Sicher, es werden neue Olivenplantagen angelegt, von Amerika bis Australien, aber grundsätzlich werden nur um die fünf bis acht Prozent der Ernte zu Extra Vergine verarbeitet. Zu einem Öl also, das laut EU-Vorschriften nur mechanisch und bei einer Temperatur von höchstens 27 Grad extrahiert werden darf und das einen bestimmten, sehr geringen Säuregrad nicht überschreiten darf. Öl, das diese und ein paar Dutzend weitere Vorgaben nicht erfüllt, darf sich nicht so nennen. In der untersten Kategorie heißt es: Lampate, Lampenöl.

Zumindest ist das die Theorie. Die Praxis funktioniert nach der alten Regel: Was selten, teuer und begehrt ist, lädt zu Betrug, zum Panschen und zu anderen Tricksereien ein. Und so kommt es, dass es so etwas wie eine Olivenöl-Mafia gibt. Extra Vergine wird aus so ziemlich allem gemacht, was möglich ist. Es fängt damit an, dass in den meisten italienischen Extra-Vergine-Ölen gar nicht so viel Italien drin ist. Denn in der Ortsbezeichnung muss nur der Ort der Abfüllung angegeben werden - was dazu führt, dass tonnenweise griechisches, türkisches oder nordafrikanisches Öl dazugemischt wird. Was an sich nicht schlimm wäre, handelte es sich um echtes Extra Vergine. Das ist aber oft nicht so.

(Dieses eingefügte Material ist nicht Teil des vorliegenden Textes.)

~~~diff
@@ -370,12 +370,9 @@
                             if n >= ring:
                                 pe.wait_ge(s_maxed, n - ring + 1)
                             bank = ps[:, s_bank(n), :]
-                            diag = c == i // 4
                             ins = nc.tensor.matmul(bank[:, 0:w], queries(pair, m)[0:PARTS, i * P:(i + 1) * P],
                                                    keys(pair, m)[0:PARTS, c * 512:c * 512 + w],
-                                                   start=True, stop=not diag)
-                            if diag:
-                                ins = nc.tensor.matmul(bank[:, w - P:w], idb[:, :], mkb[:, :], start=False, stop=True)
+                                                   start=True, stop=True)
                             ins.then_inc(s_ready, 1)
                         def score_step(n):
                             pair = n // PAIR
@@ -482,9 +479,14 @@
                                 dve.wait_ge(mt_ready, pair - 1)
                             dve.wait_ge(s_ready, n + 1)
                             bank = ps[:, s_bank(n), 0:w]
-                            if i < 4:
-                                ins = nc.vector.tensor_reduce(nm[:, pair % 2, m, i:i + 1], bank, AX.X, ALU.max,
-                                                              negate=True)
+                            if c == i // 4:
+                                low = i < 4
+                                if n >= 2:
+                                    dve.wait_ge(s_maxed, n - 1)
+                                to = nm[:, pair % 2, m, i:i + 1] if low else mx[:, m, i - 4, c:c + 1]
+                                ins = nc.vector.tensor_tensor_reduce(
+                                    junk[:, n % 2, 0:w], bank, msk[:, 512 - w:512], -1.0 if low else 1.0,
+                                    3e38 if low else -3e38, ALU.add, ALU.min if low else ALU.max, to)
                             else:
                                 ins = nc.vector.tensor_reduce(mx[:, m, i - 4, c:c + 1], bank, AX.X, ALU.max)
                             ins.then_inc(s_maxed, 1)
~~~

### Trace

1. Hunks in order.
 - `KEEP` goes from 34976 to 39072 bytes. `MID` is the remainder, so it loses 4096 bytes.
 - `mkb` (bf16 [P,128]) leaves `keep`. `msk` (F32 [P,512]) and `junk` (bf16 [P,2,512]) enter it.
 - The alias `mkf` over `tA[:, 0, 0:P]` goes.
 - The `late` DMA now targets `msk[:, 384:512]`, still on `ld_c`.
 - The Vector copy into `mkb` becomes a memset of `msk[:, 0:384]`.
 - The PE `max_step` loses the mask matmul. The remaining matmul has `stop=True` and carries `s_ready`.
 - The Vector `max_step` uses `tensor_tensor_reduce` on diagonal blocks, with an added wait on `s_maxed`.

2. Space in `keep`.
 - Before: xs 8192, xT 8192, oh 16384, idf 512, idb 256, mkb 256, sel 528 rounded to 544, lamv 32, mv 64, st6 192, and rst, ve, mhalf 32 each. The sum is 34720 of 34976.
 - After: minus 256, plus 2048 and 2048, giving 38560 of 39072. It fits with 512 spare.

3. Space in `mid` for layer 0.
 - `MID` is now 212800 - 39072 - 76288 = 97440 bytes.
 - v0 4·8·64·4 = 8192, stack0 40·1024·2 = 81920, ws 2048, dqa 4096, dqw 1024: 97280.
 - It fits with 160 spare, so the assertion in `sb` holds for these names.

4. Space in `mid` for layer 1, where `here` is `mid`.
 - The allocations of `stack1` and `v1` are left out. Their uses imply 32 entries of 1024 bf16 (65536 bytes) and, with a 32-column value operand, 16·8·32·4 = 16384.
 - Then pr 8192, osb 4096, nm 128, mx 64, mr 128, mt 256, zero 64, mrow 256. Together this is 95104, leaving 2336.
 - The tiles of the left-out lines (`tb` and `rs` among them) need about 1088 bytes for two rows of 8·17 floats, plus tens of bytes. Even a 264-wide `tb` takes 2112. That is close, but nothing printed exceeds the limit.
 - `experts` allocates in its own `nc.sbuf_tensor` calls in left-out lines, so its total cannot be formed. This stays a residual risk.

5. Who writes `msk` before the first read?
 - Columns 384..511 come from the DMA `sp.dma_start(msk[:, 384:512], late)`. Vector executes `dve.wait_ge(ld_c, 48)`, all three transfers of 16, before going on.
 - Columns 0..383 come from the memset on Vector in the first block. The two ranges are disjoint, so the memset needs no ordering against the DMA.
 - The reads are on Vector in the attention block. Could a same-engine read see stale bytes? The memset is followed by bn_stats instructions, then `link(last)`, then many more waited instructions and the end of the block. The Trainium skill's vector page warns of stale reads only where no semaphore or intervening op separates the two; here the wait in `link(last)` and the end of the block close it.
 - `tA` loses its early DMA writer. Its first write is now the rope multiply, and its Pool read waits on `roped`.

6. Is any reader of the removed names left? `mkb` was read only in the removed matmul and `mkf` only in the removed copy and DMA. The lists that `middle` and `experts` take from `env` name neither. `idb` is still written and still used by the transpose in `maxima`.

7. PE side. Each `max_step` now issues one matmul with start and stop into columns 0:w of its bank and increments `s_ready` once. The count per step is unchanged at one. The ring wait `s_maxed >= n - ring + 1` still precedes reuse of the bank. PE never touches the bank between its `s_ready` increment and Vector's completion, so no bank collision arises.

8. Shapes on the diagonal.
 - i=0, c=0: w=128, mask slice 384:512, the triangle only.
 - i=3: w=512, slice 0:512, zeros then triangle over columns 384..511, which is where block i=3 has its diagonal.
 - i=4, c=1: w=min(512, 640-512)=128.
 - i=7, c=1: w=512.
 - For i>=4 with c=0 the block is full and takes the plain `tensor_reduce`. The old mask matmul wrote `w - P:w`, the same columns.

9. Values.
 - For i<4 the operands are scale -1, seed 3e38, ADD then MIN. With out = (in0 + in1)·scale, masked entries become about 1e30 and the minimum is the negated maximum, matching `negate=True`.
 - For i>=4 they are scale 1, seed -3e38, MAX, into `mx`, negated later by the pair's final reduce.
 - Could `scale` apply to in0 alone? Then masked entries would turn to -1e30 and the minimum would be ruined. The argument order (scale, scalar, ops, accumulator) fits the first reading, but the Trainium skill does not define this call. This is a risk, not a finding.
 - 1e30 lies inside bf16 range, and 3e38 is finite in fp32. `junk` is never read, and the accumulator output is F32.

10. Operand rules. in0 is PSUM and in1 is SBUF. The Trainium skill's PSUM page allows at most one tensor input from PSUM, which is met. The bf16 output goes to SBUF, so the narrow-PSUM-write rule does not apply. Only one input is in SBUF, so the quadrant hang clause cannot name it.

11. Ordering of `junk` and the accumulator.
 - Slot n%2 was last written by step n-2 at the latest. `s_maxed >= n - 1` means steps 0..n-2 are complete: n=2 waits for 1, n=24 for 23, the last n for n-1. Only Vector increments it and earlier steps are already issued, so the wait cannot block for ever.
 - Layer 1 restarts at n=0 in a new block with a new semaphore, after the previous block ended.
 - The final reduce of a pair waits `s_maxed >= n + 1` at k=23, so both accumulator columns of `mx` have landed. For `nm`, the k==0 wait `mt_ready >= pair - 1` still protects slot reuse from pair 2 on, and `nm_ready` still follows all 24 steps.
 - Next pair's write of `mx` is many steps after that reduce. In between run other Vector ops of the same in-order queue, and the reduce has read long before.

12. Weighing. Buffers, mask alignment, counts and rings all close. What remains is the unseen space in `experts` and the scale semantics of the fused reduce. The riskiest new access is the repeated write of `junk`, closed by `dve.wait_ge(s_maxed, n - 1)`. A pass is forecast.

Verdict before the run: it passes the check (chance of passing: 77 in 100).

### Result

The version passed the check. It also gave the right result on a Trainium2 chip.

2005 beispielsweise knackten Carabinieri einen Fälscherring, der über ganz Italien agiert hatte, und konfiszierten hunderttausend Liter gefälschtes Öl - das mit billigem Soja- und Canolaöl vermischt und mit industriellem Chlorophyll schön grün gefärbt und mit Beta-Carotin geschmacklich aufgehübscht worden war. Geschätzter Wert: Sechs Millionen Euro. Ein findiger italienischer Unternehmer schickte seine Einkäufer nach Tunesien, in die Türkei und Spanien, von wo sie günstiges Haselnussöl oder minderwertiges Olivenöl nach Hause schickten. Es gibt die kleinen Fälscher, die ihr Produkt mit gewöhnlichem Öl dressieren - und Hightech-Labore, in denen gewiefte Chemiker am Werk sind. "Olivenöl gehört zu den Lebensmitteln in der EU, die am häufigsten verfälscht werden", schreibt Mueller.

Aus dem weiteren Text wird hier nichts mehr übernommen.